What you are asked to do
Please repeat the lines below exactly. Begin with the line containing "7. Do DVE and" and go on through the line containing "9. Counts elsewhere.".

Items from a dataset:
☆ ☆ ☆ ☆
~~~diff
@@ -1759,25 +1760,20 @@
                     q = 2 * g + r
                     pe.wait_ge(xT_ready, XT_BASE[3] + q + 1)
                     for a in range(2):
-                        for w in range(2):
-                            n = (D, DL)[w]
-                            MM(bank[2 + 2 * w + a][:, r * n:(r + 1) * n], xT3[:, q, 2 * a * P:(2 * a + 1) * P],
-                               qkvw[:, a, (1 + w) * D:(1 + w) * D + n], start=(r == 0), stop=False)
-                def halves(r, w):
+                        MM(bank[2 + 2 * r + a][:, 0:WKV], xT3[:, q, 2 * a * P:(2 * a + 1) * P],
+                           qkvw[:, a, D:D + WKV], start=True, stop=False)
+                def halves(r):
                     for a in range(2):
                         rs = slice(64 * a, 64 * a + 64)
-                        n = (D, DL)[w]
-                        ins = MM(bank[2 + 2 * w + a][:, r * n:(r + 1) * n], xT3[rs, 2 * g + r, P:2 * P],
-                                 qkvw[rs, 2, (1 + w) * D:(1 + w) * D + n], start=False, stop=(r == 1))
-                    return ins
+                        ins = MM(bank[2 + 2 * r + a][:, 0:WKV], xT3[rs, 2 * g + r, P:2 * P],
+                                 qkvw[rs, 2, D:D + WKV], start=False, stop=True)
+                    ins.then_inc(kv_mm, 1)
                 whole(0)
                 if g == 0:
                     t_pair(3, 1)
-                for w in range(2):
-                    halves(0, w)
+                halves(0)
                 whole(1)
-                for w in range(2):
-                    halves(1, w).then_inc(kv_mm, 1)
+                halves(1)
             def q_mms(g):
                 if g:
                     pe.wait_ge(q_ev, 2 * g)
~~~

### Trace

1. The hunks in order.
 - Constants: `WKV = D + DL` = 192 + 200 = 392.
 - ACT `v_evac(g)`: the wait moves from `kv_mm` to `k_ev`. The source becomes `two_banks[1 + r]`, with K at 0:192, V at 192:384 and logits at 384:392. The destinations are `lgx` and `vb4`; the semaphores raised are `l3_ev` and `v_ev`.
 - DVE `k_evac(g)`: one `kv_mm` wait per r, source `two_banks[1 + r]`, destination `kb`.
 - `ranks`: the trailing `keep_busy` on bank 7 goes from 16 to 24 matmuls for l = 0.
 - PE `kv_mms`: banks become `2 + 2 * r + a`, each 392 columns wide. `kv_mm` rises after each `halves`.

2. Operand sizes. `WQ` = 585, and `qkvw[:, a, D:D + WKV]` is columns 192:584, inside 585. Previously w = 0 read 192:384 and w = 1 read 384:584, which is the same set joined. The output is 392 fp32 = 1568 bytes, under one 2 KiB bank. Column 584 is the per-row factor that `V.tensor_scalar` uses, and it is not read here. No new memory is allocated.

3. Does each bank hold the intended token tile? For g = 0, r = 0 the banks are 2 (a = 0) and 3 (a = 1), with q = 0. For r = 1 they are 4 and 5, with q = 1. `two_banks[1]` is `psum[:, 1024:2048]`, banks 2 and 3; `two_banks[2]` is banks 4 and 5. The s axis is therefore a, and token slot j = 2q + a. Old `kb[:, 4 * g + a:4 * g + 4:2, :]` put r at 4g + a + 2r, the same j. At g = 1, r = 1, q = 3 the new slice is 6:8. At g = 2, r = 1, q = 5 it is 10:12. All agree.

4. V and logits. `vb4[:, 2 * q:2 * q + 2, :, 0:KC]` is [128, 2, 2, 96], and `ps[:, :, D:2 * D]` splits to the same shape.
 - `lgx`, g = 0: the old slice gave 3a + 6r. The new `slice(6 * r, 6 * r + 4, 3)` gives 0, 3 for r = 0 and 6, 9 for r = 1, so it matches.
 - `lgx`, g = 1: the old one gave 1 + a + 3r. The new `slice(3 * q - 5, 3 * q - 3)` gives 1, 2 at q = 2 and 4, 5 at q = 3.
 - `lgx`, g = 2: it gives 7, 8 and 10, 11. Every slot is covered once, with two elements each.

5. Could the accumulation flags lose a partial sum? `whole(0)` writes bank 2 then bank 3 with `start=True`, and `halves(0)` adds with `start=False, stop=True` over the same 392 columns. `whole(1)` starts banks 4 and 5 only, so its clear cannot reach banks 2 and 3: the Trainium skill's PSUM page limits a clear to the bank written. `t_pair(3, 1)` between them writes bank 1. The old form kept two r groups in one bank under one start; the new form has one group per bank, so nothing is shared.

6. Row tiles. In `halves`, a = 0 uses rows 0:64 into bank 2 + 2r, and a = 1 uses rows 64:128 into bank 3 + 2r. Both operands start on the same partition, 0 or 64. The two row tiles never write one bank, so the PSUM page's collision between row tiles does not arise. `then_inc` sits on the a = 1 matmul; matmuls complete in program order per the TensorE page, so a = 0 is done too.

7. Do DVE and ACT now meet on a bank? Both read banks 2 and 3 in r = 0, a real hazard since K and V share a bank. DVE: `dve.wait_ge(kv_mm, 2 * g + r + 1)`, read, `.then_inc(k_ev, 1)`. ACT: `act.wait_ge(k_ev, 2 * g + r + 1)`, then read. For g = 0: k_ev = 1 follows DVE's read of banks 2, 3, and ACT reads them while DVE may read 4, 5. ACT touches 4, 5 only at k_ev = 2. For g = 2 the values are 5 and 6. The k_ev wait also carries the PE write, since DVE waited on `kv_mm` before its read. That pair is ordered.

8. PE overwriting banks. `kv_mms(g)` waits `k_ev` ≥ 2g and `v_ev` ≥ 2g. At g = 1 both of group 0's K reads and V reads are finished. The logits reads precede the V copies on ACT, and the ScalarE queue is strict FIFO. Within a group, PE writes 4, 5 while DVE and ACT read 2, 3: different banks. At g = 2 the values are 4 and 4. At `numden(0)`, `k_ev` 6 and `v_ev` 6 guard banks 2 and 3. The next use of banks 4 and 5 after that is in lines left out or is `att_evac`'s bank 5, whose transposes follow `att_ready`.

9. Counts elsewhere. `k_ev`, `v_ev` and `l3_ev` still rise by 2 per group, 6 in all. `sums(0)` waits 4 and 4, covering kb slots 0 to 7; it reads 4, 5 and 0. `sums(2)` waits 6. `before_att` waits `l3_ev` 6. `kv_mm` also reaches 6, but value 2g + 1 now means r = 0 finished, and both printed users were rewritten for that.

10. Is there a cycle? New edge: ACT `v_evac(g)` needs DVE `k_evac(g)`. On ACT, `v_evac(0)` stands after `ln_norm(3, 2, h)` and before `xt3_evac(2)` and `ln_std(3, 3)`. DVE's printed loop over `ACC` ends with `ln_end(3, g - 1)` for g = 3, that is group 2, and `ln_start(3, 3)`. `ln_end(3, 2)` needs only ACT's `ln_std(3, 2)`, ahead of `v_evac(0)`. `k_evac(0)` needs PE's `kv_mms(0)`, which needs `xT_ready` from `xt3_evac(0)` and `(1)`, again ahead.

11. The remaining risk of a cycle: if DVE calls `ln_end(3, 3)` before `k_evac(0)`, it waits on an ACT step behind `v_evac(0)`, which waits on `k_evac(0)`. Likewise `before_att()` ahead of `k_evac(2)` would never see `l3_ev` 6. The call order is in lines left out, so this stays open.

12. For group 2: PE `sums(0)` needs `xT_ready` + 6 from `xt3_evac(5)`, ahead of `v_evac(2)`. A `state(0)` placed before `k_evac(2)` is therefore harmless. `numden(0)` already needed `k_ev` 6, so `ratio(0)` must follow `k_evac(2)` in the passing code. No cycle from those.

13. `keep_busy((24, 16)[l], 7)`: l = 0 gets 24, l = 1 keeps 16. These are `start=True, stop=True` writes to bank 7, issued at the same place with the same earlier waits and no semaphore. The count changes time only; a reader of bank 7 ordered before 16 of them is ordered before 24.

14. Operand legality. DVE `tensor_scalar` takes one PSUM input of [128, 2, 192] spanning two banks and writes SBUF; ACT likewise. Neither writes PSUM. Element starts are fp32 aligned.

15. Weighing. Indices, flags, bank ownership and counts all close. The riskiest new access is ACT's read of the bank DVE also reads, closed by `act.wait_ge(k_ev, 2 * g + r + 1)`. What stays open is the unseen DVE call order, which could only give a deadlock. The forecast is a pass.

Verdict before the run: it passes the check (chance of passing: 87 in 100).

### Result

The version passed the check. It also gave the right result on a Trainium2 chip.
☆ ☆ ☆ ☆
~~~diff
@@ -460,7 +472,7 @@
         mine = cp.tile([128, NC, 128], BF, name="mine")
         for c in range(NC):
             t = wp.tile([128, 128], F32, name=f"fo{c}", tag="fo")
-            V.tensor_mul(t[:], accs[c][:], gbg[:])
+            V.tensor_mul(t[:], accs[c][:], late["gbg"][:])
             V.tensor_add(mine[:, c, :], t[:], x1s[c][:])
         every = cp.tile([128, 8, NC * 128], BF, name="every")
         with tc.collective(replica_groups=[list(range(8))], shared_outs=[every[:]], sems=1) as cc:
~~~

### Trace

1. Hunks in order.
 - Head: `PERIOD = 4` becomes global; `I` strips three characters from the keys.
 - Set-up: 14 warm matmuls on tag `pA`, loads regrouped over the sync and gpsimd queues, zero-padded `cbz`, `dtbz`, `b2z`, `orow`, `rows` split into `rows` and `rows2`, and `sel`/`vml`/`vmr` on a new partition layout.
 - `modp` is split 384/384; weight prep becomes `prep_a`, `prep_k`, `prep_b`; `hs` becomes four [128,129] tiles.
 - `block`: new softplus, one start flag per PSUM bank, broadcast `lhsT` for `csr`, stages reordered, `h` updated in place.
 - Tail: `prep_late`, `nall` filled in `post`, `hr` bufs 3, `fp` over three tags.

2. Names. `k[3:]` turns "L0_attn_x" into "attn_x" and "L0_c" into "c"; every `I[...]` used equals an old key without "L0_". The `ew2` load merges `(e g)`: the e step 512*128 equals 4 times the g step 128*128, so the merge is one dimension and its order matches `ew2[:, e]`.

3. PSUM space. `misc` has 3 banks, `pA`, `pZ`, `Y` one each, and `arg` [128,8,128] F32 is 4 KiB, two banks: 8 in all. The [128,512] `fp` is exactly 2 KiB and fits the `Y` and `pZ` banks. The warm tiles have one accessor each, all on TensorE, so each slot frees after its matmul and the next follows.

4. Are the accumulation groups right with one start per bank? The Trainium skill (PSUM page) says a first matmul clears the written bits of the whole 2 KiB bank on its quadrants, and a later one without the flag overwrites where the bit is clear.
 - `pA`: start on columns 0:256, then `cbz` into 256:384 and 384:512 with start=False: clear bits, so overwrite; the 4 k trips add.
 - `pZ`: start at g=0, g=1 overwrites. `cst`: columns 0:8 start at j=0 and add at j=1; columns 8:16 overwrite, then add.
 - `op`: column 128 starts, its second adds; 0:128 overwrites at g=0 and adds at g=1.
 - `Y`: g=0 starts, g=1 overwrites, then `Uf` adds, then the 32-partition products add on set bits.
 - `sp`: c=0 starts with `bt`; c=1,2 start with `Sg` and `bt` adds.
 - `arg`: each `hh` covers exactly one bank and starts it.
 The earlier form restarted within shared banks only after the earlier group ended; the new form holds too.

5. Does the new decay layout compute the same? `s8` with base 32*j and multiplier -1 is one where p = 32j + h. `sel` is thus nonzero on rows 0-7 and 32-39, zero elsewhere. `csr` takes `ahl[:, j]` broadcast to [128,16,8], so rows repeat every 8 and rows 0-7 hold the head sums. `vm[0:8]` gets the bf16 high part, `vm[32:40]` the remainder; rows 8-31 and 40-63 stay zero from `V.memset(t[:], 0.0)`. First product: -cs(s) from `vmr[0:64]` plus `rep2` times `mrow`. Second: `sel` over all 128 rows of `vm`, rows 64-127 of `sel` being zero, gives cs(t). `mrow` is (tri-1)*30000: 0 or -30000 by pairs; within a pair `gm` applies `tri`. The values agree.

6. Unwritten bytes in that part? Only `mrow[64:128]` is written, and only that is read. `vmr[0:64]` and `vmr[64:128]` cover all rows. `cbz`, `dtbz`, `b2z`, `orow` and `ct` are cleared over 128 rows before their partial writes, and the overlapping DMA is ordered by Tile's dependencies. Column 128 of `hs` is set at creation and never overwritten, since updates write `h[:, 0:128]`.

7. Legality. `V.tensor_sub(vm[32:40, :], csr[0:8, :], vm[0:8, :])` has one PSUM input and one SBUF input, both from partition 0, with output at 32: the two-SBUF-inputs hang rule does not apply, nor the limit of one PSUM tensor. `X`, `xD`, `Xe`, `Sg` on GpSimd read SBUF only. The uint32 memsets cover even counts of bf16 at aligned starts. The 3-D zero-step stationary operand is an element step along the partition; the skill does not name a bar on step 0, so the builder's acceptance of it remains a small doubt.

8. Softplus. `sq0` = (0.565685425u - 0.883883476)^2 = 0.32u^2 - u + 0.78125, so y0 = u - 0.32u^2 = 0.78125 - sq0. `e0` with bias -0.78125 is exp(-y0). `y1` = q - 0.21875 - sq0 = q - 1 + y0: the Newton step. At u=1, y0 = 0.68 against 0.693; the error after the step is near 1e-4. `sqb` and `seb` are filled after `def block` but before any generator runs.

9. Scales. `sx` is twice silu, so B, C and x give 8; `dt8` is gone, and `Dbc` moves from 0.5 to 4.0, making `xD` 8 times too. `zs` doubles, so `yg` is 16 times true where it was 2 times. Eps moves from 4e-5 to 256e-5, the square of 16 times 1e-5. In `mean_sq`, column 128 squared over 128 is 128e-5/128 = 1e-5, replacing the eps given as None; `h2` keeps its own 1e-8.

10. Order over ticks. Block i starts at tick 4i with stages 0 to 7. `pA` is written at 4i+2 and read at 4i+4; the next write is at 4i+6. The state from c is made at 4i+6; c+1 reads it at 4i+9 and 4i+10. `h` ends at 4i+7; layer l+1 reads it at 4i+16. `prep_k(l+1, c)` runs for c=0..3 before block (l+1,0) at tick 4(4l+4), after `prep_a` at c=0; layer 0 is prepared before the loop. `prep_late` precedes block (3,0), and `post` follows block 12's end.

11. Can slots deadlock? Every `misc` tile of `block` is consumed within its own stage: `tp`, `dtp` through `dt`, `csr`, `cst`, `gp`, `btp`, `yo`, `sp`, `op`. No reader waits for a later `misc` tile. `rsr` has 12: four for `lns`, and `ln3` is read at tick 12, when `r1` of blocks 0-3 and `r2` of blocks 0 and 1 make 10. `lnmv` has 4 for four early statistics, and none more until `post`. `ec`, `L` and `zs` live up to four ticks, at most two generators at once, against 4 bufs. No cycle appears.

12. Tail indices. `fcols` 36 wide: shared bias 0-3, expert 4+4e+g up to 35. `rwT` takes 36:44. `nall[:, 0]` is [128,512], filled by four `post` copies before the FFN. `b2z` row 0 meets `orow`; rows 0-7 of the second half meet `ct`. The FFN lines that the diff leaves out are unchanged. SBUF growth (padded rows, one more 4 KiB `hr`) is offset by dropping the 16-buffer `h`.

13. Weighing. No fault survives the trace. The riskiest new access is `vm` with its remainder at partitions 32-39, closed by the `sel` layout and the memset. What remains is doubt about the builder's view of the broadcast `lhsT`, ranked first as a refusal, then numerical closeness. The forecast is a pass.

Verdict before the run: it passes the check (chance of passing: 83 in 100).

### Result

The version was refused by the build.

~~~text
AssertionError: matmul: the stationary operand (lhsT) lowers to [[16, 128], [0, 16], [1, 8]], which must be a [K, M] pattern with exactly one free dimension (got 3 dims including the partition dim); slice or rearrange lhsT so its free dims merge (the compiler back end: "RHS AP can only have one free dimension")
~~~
☆ ☆ ☆ ☆
Answer space
7. Do DVE and ACT now meet on a bank? Both read banks 2 and 3 in r = 0, a real hazard since K and V share a bank. DVE: `dve.wait_ge(kv_mm, 2 * g + r + 1)`, read, `.then_inc(k_ev, 1)`. ACT: `act.wait_ge(k_ev, 2 * g + r + 1)`, then read. For g = 0: k_ev = 1 follows DVE's read of banks 2, 3, and ACT reads them while DVE may read 4, 5. ACT touches 4, 5 only at k_ev = 2. For g = 2 the values are 5 and 6. The k_ev wait also carries the PE write, since DVE waited on `kv_mm` before its read. That pair is ordered.

8. PE overwriting banks. `kv_mms(g)` waits `k_ev` ≥ 2g and `v_ev` ≥ 2g. At g = 1 both of group 0's K reads and V reads are finished. The logits reads precede the V copies on ACT, and the ScalarE queue is strict FIFO. Within a group, PE writes 4, 5 while DVE and ACT read 2, 3: different banks. At g = 2 the values are 4 and 4. At `numden(0)`, `k_ev` 6 and `v_ev` 6 guard banks 2 and 3. The next use of banks 4 and 5 after that is in lines left out or is `att_evac`'s bank 5, whose transposes follow `att_ready`.

9. Counts elsewhere. `k_ev`, `v_ev` and `l3_ev` still rise by 2 per group, 6 in all. `sums(0)` waits 4 and 4, covering kb slots 0 to 7; it reads 4, 5 and 0. `sums(2)` waits 6. `before_att` waits `l3_ev` 6. `kv_mm` also reaches 6, but value 2g + 1 now means r = 0 finished, and both printed users were rewritten for that.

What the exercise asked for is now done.